# [PROBLEM DESCRIPTION]
From the entries, return every line where the string "activation" shows up.

Segment Open

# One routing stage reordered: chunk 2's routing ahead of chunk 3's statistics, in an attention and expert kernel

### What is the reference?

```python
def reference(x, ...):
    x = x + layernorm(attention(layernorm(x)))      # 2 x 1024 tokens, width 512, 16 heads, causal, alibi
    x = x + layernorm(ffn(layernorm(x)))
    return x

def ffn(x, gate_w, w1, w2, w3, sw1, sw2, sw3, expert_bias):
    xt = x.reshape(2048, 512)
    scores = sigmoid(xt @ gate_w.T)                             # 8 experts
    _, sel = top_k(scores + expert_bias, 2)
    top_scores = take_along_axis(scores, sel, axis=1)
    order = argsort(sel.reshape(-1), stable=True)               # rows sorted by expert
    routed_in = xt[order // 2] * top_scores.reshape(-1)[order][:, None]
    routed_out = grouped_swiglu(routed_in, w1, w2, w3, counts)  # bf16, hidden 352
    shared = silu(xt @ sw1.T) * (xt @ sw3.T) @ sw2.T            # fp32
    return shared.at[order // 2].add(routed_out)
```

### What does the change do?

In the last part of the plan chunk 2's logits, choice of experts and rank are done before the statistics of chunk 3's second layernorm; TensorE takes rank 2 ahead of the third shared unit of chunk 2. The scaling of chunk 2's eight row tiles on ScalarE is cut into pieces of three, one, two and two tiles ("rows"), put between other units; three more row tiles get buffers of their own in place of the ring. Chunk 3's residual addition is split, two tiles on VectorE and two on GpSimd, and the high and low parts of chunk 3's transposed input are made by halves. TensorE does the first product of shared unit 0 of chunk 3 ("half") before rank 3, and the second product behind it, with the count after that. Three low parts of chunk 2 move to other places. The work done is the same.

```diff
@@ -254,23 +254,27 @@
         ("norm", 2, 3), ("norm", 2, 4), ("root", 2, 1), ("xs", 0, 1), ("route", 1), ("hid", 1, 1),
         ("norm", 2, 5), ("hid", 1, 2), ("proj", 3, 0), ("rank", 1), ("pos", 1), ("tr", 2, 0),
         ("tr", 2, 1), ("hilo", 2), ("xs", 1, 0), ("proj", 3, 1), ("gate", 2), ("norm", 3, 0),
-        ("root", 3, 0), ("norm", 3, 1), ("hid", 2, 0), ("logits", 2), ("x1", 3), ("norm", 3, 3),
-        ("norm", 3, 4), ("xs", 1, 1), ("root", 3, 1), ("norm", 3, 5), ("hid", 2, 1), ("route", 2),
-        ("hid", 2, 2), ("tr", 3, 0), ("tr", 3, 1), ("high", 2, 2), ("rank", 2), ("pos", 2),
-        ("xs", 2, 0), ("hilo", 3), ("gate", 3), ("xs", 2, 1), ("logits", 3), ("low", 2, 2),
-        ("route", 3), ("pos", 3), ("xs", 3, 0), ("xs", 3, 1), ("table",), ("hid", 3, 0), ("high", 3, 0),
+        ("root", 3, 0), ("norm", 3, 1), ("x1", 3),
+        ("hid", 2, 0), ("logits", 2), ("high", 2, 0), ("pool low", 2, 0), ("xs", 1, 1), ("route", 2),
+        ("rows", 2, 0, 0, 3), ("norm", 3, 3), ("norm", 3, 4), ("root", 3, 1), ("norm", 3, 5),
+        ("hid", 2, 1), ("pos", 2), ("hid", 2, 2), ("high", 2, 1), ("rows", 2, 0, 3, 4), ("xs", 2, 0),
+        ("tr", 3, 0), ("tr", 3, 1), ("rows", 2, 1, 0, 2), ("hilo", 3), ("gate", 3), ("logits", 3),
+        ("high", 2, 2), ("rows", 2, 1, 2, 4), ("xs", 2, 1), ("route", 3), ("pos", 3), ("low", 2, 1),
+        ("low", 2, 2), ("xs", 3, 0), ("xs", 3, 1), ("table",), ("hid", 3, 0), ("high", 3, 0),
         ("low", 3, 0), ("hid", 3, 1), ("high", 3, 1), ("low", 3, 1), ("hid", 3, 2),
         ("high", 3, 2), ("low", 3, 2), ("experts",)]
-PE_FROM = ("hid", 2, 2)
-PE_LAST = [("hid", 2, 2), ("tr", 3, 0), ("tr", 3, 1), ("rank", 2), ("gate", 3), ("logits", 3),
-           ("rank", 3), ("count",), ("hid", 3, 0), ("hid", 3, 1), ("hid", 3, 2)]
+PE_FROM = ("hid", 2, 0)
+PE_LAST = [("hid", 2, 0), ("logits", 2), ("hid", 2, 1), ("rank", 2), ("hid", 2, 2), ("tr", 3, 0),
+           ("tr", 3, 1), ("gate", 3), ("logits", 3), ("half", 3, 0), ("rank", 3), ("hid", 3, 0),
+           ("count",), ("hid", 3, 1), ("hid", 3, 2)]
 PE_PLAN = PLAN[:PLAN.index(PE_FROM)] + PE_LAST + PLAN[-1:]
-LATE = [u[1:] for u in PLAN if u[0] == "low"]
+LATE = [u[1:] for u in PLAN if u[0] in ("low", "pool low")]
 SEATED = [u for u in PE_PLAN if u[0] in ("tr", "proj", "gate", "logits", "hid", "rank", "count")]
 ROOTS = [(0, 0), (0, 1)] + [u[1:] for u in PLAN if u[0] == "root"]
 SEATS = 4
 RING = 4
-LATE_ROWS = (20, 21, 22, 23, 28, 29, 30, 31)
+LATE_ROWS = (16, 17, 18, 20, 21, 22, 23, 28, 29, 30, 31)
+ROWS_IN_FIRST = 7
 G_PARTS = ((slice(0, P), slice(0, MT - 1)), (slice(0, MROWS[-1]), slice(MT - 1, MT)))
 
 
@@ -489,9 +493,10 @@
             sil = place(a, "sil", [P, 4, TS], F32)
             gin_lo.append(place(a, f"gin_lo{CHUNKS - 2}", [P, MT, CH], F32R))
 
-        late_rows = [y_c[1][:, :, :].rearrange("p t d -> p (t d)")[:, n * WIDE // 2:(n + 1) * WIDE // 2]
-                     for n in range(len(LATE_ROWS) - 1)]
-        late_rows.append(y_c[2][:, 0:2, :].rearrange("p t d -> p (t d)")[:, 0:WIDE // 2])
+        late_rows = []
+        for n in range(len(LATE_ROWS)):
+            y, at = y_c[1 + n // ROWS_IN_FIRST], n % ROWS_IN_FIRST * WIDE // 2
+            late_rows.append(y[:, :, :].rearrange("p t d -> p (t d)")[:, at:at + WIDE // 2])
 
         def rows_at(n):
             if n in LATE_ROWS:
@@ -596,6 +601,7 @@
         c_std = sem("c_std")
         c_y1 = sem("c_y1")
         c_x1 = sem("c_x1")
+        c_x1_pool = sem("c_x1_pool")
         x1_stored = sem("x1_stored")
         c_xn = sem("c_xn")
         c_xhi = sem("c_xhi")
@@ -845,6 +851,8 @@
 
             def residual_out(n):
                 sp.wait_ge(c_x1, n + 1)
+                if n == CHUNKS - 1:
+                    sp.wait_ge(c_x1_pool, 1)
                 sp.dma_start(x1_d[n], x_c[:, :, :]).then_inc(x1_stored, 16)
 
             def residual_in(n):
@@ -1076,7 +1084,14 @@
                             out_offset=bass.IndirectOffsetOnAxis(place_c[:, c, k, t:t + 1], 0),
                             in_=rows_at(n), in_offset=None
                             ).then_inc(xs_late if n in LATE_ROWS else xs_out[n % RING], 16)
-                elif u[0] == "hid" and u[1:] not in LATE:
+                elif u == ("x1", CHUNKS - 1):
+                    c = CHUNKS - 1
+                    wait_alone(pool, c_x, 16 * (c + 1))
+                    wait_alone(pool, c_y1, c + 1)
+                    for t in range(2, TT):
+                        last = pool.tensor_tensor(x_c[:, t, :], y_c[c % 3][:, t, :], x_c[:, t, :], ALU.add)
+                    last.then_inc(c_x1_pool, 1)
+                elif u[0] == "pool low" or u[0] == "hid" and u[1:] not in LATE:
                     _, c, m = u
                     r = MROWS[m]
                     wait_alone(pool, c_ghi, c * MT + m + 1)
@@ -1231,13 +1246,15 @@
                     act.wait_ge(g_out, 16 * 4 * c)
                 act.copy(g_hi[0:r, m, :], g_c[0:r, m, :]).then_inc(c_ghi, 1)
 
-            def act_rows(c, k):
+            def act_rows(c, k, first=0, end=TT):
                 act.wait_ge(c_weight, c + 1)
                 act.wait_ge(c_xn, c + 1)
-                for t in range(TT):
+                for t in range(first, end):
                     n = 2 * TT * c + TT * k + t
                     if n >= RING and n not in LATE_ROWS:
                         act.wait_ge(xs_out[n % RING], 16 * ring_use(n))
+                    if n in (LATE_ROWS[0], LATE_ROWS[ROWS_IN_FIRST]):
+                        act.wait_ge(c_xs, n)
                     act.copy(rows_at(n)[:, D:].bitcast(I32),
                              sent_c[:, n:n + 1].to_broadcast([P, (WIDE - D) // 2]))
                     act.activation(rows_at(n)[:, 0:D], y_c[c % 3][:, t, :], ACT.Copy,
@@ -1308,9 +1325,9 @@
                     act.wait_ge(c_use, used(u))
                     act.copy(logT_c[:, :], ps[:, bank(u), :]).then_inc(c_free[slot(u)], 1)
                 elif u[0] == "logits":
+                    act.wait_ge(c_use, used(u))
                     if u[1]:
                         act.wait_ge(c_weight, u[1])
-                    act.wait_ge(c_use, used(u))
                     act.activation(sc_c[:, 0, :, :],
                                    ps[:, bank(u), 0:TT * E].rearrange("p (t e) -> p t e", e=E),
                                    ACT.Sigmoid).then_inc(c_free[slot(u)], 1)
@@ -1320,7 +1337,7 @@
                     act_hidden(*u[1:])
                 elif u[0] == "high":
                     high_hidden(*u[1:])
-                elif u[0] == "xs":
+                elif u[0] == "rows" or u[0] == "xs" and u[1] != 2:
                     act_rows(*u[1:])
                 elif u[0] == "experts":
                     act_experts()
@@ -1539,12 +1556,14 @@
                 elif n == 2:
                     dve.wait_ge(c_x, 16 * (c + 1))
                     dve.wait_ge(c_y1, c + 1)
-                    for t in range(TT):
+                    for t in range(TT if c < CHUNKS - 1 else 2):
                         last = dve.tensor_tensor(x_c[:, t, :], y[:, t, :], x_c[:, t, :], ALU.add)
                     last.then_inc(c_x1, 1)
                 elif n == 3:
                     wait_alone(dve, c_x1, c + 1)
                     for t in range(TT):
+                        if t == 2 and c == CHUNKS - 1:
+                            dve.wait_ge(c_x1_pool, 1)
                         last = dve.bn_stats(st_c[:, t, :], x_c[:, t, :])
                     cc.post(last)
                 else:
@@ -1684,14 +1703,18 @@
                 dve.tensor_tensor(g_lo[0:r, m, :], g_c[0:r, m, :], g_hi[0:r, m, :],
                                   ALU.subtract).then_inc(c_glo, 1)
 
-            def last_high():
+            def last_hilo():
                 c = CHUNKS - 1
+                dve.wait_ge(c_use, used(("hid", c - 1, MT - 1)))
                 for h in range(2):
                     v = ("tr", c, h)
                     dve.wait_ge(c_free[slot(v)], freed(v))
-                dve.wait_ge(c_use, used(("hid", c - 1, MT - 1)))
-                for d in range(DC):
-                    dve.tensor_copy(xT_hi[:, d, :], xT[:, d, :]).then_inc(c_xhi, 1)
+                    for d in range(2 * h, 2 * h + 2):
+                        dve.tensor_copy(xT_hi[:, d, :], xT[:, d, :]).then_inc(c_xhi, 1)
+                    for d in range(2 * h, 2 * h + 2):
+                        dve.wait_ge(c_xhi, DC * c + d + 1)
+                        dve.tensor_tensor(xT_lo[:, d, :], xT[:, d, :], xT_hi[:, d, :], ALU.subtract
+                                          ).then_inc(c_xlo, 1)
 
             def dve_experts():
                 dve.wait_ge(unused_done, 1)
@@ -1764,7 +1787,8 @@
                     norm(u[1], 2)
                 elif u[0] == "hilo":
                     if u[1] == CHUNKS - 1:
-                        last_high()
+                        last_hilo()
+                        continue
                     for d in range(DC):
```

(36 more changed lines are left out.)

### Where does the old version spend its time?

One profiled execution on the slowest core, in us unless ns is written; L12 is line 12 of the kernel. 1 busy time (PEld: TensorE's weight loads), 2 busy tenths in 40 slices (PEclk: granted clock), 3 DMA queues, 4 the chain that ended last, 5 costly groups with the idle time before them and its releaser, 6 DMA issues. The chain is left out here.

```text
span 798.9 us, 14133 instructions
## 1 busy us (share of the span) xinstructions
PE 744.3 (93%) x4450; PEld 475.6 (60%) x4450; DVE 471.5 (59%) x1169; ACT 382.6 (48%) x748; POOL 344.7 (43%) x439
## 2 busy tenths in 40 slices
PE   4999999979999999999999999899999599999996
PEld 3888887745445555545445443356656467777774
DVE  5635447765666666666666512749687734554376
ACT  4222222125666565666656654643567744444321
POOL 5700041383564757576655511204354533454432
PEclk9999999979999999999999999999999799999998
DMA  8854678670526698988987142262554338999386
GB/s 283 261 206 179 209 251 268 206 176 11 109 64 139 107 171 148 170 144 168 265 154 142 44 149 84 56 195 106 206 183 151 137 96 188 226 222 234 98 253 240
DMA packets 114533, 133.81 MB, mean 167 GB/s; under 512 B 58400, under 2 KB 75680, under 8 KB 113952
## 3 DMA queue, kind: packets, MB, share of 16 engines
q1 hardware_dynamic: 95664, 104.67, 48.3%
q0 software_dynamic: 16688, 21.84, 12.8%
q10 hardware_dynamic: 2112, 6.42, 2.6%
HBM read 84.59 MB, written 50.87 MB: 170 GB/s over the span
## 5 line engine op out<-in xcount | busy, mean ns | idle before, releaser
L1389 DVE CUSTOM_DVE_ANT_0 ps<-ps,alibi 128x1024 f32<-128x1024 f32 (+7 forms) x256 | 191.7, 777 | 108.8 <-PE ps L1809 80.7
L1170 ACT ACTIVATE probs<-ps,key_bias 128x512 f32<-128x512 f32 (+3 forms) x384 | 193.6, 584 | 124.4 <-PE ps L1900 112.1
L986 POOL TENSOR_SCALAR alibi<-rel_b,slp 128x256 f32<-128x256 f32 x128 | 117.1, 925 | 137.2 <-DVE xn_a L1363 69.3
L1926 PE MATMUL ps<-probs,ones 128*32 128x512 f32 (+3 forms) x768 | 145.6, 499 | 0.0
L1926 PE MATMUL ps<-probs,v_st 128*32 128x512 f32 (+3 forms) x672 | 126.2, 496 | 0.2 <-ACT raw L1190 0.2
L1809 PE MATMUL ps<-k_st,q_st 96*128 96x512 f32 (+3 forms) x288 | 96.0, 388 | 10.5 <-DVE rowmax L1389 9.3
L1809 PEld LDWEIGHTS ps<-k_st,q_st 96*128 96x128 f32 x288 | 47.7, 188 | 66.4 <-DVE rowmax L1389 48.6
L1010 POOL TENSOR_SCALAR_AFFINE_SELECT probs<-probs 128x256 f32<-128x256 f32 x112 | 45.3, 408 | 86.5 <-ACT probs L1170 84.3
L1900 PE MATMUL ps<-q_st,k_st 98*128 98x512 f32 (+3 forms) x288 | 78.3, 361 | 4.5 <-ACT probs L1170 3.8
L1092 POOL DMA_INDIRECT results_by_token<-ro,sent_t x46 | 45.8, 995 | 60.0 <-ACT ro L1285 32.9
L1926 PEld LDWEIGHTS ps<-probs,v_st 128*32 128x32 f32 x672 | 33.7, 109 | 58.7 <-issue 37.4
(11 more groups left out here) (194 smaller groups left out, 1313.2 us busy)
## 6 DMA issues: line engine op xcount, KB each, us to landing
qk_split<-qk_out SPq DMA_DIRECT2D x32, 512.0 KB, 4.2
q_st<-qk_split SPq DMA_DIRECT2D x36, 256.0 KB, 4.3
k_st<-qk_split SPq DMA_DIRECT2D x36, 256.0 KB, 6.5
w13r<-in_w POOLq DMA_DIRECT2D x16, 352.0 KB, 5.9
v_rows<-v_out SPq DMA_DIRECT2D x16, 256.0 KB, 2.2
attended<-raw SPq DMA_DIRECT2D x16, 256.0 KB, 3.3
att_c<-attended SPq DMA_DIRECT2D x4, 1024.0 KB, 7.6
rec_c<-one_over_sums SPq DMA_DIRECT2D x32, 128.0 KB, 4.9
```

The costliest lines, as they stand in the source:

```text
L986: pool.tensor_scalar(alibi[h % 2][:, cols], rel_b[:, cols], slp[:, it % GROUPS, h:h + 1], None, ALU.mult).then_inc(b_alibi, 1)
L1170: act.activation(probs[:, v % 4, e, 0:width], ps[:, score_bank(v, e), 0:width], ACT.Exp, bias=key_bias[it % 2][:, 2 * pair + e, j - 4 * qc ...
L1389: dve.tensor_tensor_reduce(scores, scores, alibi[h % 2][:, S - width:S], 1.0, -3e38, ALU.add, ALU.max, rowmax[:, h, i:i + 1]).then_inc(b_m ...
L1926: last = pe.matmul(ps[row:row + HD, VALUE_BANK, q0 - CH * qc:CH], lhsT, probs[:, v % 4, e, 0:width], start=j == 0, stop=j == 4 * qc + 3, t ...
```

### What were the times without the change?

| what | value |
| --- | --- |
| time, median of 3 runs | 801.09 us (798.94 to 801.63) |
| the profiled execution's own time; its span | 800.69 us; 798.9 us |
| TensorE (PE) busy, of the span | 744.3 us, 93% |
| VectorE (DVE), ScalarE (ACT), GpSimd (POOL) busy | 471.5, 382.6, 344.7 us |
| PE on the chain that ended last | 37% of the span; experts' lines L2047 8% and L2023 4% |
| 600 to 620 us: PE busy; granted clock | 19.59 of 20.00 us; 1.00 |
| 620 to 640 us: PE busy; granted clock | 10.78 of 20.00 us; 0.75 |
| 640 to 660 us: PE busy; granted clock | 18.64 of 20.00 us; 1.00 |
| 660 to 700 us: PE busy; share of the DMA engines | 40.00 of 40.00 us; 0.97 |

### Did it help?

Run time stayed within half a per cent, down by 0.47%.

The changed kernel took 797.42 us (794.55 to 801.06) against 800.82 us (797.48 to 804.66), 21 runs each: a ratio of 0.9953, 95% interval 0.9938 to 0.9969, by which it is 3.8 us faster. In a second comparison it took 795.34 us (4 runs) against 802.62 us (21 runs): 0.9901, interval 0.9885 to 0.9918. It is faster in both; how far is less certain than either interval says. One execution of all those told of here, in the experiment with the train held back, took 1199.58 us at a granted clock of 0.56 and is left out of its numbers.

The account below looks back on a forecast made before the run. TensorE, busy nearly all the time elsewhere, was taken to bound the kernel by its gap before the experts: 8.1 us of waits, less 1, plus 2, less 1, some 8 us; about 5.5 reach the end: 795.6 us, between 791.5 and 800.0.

Segment Closed

# [OUTPUT OF THE EXERCISE]
                     act.activation(rows_at(n)[:, 0:D], y_c[c % 3][:, t, :], ACT.Copy,
                     act.activation(sc_c[:, 0, :, :],
L1170: act.activation(probs[:, v % 4, e, 0:width], ps[:, score_bank(v, e), 0:width], ACT.Exp, bias=key_bias[it % 2][:, 2 * pair + e, j - 4 * qc ...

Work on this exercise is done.